In learning from demonstration, a model is first trained to mimic the behaviour of an existing expert, and then goes on to learn directly from its actions. In the context of query optimisation, we would first train a model to mimic the actions taken by an existing optimiser (indexes, join orderings, pruning of bad plans etc.), and then switch to optimising queries directly bypassing the ‘mentor’ optimiser. In this second phase the agent fine-tunes its own policy. The advantage of this strategy is that mimicking the existing optimiser in the early stages helps the optimiser agent to avoid the ‘obviously bad’ parts of the search space.

Since the behavior of the model in the second phase should not initially stray too far from the behavior of the expert system, we do not have to worry about executing any exceptionally poor query plans. Additionally, since the second training phase only needs to fine-tune an already-performant model, the delayed reward signal is of far less consequence.

#### Cost model bootstrapping

Cost model bootstrapping uses a very similar in spirit two-phase approach. In the first phase, instead of learning to mimic the actions of an existing expert optimiser, the judgements of the existing expert optimiser (i.e., it’s cost model) are used to bring the agent to an initial level of competence. The optimiser’s cost model is used as the reward signal during initial training, and once the agent has learned to produce good policies according to the cost model, it is then switched to learning from a reward based on actual query latency.

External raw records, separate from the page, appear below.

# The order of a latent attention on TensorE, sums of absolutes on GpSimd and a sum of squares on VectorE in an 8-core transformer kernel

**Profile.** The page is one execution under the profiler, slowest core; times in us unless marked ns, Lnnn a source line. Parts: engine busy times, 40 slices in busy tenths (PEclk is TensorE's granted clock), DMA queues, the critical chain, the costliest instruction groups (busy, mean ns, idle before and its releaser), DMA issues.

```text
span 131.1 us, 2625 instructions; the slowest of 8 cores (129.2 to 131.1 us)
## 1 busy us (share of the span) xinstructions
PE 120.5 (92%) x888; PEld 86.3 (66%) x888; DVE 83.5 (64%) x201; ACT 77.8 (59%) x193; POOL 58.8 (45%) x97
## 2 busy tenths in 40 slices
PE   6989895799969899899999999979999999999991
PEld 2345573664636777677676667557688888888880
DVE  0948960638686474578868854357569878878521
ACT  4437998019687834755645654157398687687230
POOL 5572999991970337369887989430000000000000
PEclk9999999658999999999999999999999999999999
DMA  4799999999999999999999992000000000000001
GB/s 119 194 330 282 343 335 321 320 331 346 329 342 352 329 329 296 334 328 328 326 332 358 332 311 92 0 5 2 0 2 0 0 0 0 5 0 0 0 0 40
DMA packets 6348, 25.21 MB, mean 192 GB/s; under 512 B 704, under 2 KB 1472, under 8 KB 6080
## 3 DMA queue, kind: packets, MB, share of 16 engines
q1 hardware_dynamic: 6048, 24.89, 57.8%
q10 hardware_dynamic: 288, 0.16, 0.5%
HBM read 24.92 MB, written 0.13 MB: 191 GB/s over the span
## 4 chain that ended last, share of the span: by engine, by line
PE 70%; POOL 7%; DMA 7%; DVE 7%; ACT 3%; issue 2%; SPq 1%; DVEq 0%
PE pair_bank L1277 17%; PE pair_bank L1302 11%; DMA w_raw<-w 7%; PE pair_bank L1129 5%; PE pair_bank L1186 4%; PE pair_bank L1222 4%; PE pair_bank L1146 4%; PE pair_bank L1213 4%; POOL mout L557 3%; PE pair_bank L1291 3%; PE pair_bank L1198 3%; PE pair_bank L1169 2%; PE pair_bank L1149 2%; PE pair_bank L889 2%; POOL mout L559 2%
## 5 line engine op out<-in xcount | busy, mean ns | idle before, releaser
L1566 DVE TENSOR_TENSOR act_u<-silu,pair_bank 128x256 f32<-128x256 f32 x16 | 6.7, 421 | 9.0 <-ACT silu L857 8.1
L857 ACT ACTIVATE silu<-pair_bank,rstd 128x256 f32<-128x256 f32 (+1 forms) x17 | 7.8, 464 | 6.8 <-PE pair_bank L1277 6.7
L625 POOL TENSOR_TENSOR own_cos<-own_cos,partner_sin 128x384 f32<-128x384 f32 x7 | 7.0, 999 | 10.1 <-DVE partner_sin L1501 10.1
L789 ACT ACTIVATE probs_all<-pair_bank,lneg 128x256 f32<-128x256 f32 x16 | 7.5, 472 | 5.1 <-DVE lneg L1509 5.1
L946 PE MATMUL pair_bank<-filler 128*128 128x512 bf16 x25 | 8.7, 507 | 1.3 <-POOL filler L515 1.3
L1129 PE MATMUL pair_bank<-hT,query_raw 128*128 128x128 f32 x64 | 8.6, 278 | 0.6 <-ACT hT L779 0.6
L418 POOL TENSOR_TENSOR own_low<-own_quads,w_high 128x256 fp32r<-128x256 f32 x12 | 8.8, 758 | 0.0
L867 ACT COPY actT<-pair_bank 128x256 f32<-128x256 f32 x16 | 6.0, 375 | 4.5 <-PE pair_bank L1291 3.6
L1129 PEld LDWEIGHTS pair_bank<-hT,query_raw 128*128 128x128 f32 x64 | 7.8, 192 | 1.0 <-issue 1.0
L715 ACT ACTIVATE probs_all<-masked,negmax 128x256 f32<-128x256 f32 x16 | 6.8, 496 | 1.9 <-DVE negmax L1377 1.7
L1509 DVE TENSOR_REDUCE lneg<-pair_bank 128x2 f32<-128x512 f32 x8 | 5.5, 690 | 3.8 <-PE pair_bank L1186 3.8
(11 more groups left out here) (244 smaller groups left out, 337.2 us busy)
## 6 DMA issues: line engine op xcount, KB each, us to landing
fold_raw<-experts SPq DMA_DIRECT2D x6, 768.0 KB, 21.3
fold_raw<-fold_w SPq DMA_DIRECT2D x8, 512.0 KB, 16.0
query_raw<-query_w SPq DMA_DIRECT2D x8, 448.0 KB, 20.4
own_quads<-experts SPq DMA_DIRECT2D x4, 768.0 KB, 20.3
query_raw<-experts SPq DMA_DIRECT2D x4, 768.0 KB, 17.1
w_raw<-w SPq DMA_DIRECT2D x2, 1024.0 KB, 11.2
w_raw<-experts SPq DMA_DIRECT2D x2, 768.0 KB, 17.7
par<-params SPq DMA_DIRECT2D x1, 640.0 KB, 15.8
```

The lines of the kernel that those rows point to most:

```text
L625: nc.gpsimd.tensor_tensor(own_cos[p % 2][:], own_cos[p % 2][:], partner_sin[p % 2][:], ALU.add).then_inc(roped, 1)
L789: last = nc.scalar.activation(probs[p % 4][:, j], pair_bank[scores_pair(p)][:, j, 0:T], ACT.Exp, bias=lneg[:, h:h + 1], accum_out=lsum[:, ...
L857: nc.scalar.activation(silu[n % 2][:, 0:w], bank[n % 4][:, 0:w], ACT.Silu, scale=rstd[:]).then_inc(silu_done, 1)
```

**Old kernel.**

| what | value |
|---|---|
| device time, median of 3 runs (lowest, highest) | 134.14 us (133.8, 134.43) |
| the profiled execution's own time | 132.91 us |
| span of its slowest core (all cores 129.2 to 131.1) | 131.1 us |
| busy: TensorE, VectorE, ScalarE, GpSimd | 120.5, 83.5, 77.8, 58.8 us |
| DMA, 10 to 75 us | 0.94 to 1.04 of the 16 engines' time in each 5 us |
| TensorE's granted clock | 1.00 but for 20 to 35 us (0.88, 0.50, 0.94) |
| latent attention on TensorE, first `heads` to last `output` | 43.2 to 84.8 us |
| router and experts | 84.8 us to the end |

One complication is doing this is that the reward units (scale) need to be consistent across the costs produced by the query optimiser cost model, and the latency measurements of actual query executions. We could apply some kind of normalisation across the two, or alternatively transfer the weights from the first network to a new network (transfer learning).

#### Incremental learning

Incremental learning attempts to mitigate the issues stemming from poor query plans early in the learning cycle by beginning learning on simpler problems:

… incrementally learning query optimization by first training a model to handle simple cases and slowly introducing more complexity. This approach makes the extremely large search space more manageable by dividing it into smaller pieces.

In the context of query optimisation, we can make problems easier by reducing the number of relations, or by reducing the number of dimensions to be considered. That leads to a problem space that looks like this:

We could therefore try starting with a small number of pipeline phases and gradually introducing more, as shown in the following figure:

Or we could try starting with small examples and gradually focus on larger and larger queries.

Maybe a hybrid strategy will be best, starting with join order and small queries, and gradually increasing sophistication in both dimensions.